Plaintiff further describes her persistent pain; however, the self-serving affidavit of plaintiff also is insufficient to raise a triable issue of fact as to whether she sustained a serious injury.Carrillo v. DiPaola, 56 A.D.3d 712 (2nd Dept. 2008); Gastaldi v. Chen, 56 A.D.3d 420 (2nd Dept. 2008); Silla v.
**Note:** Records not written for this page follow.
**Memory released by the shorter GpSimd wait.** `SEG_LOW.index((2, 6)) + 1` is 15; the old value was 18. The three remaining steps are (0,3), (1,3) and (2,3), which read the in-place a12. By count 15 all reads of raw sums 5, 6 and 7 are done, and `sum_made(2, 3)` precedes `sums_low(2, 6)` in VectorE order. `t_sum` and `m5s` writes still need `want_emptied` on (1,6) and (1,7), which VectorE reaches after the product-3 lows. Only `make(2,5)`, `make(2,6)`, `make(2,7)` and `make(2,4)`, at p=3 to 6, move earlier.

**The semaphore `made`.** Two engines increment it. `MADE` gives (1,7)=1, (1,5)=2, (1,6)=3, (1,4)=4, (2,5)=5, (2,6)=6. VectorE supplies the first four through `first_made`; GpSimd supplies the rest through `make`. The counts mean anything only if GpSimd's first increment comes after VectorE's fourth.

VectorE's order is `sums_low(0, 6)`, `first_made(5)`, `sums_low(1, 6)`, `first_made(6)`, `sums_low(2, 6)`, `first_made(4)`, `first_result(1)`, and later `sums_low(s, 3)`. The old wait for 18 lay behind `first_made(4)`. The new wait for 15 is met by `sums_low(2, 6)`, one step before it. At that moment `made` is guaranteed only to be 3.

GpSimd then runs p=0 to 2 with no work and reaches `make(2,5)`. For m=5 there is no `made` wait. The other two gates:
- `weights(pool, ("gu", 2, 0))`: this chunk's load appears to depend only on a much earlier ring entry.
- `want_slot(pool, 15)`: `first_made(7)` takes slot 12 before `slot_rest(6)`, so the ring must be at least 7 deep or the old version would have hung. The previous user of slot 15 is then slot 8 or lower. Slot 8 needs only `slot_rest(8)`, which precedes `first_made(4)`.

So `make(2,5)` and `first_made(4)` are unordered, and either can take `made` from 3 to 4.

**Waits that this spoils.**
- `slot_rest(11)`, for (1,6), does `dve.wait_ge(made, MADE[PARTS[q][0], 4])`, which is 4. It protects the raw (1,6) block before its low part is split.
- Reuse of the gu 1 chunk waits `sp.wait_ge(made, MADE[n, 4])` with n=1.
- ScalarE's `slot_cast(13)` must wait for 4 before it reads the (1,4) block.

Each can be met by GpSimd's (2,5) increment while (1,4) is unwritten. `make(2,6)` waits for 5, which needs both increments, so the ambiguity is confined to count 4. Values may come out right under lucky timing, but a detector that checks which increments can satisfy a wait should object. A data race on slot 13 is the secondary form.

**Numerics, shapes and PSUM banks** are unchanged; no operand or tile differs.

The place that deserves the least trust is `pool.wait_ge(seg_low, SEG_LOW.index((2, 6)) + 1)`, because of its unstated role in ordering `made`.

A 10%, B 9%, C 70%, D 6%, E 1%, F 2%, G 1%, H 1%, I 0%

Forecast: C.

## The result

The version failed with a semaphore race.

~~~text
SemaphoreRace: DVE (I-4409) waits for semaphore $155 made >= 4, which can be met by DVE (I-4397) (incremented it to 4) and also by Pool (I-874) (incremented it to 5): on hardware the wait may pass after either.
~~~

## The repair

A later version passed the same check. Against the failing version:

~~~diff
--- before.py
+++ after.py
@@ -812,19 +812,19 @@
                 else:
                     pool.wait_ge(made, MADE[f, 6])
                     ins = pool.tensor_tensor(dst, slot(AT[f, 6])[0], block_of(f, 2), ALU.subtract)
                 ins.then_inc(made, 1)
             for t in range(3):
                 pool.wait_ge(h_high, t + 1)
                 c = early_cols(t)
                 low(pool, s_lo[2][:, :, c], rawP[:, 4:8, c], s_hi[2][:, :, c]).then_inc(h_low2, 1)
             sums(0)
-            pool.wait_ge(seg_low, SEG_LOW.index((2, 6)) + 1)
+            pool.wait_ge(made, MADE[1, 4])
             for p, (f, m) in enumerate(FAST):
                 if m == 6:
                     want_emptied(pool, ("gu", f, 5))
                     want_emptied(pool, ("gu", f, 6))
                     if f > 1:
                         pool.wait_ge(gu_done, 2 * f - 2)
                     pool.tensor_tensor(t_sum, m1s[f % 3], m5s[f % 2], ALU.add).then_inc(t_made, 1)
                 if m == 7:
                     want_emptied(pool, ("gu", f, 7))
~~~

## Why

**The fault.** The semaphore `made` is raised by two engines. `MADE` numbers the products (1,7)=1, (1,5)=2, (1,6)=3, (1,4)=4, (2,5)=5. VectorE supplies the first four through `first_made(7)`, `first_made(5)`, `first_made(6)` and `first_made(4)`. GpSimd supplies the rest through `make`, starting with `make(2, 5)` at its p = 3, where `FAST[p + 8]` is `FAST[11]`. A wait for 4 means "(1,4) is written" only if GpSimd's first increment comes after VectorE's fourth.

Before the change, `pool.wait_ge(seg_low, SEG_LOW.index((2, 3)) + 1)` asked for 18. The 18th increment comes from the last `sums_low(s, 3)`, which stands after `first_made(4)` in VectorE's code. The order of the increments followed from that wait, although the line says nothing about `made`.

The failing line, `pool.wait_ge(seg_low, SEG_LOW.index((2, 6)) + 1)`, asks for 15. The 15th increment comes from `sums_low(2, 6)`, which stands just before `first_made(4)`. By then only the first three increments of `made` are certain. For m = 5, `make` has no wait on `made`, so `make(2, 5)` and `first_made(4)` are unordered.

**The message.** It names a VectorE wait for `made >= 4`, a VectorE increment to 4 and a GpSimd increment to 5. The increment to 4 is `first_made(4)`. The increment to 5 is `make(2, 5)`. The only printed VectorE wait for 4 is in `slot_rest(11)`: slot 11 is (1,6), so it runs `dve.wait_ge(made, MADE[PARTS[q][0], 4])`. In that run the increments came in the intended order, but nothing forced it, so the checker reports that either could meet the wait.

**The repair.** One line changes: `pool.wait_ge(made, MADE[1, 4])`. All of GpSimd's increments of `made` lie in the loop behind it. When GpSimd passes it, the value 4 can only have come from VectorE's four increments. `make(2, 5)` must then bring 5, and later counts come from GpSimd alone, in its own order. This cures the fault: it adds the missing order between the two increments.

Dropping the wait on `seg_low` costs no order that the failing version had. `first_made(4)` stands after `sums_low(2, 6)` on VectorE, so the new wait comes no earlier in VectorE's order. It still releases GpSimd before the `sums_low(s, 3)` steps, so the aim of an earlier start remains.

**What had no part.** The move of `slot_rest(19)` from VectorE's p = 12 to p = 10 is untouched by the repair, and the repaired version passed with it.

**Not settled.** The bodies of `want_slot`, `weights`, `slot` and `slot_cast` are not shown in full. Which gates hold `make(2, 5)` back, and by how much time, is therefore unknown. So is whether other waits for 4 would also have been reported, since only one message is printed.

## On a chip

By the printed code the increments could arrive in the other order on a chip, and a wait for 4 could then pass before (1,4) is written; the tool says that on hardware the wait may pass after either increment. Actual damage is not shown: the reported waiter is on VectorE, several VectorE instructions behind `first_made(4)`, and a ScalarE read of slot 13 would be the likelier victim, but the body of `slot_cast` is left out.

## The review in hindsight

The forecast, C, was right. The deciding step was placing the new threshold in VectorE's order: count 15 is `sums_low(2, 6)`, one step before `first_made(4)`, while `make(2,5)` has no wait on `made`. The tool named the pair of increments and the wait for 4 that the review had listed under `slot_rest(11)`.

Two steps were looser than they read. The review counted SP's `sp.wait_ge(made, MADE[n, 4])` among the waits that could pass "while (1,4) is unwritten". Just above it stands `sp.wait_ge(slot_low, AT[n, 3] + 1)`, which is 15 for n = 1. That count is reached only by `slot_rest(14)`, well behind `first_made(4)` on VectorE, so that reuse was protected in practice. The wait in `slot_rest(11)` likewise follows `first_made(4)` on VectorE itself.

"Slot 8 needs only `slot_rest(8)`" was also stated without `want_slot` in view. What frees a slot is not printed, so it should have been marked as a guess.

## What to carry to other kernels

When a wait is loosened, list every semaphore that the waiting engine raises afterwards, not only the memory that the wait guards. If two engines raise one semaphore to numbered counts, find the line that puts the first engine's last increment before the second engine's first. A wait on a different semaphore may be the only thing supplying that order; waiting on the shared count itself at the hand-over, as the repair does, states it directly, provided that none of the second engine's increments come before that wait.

Mohammad, 52 A.D.3d 681 (2nd Dept. 2008); Hargrove v. New York City Transit Authority. 49 A.D.3d 692 (2nd Dept. 2008); Verette v. Zia, 44 A.D.3d 747 (2nd Dept. 2007); Iusmen v. Konopka, 38 A.D.3d 608 (2nd Dept. 2007); Mejia v. DeRose, 35 A.D.3d 407 (2nd Dept. 2006). In any event, her "current complaints, as set forth in [her] affidavit, while suggestive of discomfort, do not suggest the inability to perform substantially all of [her] usual and customary daily activities (see Ingram v. Doe, 296 A.D.2d 530, 745 N.Y.S.2d 215; Berk v. Lopez, 278 A.D.2d 156, 718 N.Y.S.2d 332; Barbarulo v. Allery, 271 A.D.2d 897, 707 N.Y.S.2d 268; Taber v. Skulicz, 265 A.D.2d 902, 695 N.Y.S.2d 810)." Cantave v. Gelle, supra.
Accordingly, based upon the foregoing, defendant's cross motion for summary judgment on the ground that plaintiff failed to sustain a "serious injury" is granted and the complaint hereby is dismissed.